# Design steps for a choke inductor

chokefilterinductormains

I want to filter out high frequency noise on my power line. At first, I was considering to use an LC filter on the line; but then, I learned about choke filters are used exactly for this purpose. However, I can't find anything specifically about choke inductors on Google since 'choke' word alone is common in the language and if I added the word 'inductor', I end up with inductor tutorials containing the word 'choke'.

The noise is superimposed on the mains voltage for some background reason. The voltage on the resistive load without any filtering is as expressed below.

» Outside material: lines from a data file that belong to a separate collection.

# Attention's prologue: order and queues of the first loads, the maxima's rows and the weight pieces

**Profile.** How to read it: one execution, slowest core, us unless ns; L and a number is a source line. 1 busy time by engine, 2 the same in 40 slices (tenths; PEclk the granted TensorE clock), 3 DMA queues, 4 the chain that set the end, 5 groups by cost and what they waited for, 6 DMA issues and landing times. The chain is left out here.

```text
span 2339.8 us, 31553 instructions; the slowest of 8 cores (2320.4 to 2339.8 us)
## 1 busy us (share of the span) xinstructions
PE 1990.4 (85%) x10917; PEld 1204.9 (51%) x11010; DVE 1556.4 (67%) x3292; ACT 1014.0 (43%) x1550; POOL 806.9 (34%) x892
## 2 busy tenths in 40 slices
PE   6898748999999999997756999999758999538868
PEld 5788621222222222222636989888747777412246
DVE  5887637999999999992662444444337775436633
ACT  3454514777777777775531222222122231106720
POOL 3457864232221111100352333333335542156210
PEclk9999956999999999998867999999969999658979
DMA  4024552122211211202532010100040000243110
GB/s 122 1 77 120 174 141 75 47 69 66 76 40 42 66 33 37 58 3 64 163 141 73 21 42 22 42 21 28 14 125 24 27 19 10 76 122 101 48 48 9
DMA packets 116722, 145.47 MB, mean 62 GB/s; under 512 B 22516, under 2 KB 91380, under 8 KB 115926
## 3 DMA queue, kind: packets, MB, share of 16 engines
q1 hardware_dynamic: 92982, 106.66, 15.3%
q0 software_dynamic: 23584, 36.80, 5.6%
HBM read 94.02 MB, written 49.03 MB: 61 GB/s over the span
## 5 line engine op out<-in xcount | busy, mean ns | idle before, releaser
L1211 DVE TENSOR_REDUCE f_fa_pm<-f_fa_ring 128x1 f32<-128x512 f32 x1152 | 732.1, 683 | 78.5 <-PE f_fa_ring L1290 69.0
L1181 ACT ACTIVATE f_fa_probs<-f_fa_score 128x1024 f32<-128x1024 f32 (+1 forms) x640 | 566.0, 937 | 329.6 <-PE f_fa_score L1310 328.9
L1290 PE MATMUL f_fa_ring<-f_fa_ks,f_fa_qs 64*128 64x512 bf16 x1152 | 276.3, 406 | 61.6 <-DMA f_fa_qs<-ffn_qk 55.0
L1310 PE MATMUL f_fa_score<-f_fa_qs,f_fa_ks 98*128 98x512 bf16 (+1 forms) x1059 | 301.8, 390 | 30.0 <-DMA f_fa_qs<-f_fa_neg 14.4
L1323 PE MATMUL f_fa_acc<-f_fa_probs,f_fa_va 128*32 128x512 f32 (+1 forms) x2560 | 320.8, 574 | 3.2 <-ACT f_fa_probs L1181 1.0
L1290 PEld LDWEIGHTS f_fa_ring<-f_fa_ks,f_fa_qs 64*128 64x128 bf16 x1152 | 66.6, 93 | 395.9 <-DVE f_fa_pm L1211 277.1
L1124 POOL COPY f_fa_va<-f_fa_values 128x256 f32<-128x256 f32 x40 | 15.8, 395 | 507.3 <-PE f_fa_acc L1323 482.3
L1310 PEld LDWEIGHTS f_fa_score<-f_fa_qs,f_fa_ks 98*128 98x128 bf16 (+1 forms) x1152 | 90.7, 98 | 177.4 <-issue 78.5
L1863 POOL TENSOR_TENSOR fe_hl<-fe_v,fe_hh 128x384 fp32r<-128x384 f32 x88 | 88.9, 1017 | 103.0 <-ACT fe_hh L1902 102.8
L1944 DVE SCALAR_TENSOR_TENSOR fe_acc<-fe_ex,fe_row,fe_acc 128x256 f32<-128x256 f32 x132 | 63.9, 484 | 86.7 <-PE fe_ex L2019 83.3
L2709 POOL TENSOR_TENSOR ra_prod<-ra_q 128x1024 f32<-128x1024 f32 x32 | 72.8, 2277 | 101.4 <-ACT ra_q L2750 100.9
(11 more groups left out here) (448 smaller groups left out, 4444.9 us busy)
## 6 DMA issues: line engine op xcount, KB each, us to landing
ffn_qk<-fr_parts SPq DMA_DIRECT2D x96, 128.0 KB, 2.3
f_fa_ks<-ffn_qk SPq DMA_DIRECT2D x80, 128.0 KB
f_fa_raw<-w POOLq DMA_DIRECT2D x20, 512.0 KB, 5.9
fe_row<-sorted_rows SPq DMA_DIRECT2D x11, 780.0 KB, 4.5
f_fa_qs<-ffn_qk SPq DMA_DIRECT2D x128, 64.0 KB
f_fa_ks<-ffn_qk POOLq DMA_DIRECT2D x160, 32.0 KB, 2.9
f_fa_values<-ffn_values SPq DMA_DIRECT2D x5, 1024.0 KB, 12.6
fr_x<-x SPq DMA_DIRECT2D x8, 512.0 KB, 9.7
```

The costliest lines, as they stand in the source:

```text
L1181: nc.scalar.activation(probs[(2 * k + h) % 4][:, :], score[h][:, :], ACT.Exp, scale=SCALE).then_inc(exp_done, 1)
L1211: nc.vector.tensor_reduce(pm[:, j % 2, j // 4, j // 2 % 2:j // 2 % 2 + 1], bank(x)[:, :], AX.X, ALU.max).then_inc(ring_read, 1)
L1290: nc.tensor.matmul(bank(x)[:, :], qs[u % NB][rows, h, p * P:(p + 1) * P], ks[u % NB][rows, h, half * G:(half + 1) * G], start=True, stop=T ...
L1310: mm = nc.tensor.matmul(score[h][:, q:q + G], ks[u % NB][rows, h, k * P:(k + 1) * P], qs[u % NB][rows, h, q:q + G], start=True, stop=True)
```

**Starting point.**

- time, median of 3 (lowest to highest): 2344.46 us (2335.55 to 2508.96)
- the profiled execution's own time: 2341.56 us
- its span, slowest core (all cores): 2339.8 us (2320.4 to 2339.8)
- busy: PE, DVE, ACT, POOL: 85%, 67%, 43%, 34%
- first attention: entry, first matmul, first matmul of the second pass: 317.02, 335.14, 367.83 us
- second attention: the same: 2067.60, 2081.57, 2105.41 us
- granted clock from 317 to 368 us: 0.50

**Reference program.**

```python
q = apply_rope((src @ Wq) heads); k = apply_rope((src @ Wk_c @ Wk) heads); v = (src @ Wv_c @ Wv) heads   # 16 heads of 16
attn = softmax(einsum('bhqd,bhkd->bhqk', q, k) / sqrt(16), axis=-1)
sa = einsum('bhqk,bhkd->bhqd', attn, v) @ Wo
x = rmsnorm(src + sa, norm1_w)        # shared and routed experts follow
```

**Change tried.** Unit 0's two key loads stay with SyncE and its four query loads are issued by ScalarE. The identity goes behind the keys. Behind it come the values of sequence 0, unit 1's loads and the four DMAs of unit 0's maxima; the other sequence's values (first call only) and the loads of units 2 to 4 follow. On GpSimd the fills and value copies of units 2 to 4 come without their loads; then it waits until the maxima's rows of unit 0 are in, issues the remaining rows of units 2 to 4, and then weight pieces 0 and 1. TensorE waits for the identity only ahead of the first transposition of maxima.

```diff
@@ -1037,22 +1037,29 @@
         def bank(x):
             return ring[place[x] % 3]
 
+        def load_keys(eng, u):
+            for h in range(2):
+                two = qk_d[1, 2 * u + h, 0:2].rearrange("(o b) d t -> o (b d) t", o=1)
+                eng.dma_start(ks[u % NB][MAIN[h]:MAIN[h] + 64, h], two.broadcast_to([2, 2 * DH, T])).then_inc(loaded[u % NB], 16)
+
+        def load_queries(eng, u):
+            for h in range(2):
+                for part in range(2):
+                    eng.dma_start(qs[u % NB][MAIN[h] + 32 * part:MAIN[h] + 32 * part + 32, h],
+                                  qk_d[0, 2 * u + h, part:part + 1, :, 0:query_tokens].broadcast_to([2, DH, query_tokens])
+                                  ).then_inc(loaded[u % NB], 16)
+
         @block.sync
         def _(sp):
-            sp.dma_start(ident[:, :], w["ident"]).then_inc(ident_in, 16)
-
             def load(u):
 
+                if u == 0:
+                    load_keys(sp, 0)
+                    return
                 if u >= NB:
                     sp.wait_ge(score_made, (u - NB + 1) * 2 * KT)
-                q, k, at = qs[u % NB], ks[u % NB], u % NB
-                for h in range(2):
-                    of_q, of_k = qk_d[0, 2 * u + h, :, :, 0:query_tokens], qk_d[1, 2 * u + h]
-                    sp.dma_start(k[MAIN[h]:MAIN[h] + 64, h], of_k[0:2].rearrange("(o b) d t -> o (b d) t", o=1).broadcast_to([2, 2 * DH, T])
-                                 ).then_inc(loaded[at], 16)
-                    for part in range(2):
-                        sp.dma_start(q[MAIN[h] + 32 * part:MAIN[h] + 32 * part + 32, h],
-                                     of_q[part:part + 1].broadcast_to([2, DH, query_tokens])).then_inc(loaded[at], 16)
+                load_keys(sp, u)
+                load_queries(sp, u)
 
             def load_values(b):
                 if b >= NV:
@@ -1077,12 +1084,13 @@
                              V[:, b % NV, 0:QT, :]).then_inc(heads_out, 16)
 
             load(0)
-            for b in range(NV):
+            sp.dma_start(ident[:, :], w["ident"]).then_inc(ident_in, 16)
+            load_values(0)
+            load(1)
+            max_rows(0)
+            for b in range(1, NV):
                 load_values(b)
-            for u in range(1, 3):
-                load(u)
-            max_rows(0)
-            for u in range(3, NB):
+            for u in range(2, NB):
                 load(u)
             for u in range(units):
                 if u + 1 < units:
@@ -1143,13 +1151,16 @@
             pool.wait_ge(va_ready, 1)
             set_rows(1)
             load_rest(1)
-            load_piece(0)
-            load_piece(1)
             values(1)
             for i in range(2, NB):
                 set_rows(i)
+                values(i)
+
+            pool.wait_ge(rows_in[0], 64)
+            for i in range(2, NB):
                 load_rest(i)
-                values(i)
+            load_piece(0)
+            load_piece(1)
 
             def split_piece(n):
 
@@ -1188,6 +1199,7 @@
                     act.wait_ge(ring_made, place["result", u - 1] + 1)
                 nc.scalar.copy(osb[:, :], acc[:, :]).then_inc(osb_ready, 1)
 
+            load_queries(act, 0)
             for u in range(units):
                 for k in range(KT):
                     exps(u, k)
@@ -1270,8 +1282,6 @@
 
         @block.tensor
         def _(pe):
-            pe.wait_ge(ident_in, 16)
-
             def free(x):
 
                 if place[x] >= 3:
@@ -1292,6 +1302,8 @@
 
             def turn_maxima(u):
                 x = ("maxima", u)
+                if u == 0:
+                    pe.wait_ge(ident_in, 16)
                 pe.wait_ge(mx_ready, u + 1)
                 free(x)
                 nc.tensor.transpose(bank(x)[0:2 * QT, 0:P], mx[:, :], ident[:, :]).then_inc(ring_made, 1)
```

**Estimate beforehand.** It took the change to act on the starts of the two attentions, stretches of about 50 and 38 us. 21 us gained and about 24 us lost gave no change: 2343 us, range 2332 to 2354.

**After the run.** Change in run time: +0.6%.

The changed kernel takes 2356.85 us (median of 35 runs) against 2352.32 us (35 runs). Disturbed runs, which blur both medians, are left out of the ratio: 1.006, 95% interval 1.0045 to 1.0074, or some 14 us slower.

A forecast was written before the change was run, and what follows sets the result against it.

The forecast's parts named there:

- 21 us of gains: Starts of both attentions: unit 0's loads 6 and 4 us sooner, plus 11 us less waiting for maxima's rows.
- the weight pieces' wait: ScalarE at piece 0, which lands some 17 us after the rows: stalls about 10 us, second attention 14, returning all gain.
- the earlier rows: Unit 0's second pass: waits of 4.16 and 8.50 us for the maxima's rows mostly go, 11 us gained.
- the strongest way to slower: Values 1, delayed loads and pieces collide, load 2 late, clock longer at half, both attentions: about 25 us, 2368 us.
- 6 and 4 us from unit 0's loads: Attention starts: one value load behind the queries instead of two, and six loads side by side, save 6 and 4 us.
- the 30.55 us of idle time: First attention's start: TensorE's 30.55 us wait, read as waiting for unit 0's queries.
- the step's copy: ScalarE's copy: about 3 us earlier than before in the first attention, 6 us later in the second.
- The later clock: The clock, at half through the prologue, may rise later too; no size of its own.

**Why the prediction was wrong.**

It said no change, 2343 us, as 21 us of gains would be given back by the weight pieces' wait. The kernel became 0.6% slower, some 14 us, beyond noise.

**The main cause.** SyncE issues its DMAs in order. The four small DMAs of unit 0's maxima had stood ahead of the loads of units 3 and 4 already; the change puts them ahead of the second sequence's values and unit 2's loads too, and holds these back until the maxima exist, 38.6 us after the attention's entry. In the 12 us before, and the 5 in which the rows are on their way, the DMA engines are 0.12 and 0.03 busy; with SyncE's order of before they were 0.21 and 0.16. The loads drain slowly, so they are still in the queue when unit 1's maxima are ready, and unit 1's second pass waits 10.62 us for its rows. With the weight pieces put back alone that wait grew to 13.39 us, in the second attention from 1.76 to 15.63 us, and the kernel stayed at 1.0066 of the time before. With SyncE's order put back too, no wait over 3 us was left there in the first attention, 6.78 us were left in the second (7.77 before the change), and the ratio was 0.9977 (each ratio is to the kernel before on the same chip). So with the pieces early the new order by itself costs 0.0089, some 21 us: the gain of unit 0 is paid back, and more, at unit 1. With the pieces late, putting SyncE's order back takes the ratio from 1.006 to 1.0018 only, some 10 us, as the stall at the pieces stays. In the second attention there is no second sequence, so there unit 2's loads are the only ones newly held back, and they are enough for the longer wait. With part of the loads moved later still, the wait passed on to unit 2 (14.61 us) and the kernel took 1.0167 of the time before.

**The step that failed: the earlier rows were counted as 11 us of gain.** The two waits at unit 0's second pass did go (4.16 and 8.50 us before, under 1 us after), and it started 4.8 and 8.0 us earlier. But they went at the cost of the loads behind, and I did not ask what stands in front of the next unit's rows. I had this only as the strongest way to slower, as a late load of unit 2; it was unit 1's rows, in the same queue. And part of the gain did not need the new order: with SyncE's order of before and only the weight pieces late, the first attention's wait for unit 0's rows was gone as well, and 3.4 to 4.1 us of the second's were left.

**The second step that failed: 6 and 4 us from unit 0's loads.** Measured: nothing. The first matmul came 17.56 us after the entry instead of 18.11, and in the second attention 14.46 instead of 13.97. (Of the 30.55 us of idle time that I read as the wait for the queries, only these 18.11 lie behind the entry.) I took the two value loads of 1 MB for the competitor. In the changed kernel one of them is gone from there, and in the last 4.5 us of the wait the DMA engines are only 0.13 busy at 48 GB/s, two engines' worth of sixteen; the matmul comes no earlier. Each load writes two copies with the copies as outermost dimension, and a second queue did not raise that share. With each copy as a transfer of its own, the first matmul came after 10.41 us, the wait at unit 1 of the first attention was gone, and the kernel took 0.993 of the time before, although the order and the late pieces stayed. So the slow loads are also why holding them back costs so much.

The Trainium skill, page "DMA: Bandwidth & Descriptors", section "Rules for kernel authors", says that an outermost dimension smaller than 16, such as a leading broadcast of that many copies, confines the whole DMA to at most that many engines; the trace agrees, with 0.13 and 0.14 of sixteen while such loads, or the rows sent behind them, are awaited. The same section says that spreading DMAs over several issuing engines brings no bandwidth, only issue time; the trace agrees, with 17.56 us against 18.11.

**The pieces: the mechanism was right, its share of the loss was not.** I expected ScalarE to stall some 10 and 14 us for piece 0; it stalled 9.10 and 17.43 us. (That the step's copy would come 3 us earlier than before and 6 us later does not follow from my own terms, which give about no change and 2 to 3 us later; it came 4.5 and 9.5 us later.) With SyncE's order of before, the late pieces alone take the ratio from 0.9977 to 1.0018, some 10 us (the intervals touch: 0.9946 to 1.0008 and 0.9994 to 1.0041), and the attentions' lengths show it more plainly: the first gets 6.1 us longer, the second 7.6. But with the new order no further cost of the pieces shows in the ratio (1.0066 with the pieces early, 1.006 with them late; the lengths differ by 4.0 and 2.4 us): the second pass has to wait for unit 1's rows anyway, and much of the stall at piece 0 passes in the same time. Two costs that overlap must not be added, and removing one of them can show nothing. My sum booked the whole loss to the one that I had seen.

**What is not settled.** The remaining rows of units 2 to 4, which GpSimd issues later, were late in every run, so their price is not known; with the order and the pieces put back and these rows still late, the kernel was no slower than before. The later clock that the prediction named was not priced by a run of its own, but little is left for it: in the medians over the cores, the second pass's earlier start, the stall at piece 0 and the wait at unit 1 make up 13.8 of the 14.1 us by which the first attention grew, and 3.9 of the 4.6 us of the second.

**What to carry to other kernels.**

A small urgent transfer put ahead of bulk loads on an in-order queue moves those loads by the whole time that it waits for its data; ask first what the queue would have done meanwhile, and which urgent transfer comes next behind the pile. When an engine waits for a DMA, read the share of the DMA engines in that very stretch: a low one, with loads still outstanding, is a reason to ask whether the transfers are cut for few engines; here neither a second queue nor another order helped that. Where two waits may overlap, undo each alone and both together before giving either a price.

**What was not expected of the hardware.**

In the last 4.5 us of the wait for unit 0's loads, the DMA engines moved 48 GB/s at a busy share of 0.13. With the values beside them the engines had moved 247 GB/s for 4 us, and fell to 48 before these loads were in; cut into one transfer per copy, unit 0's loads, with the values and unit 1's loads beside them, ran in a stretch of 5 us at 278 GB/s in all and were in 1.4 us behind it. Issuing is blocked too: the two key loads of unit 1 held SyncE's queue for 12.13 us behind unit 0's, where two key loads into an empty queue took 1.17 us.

$$V_\text{LOAD} = 120\sqrt{2}\sin(2\pi60t) + 5\sin(2\pi50000t) \quad\text{Volts}.$$

I want to design this choke filter myself by using a ferrite E-core which already exists in my inventory. I roughly know the basics for the transformer design. At the nominal working frequency, the primary side inductive reactance must be small enough to keep the magnetizing current small. I understand that my choke must behave as a voltage transformer at 50kHz by inducing a reverse voltage same in magnitude. I also understand that it should have negligible effect on the 60Hz line voltage.

But how? What are the critical design parameters that will make the choke allow the 60Hz signal while blocking the 50kHz one? I think the number of turns will be same, thus the winding self inductances will be the same as well. The winding inductances must be on of the critical parameters. What are the other parameters of design? Can you please shortly summarize me the design steps?

Also, I browsed some commercial products. They specify a saturation current limit. Why does a choke inductor saturate? I mean, the current flows through the windings in reverse direction which will create reversely flowing fluxes in the core and they will cancel out each other making the net flux zero technically. What causes the core saturation in choke inductors?

impedance = \$j\omega (L - M)\$ where L is the inductance of a winding and M is the mutual inductance between windings. M is usually very close in value to L therefore the net inductance for differential signals is lower than for common mode signals. For common-mode currents, the impedance is \$j\omega (L + M)\$ i.e. significantly more than for differential currents.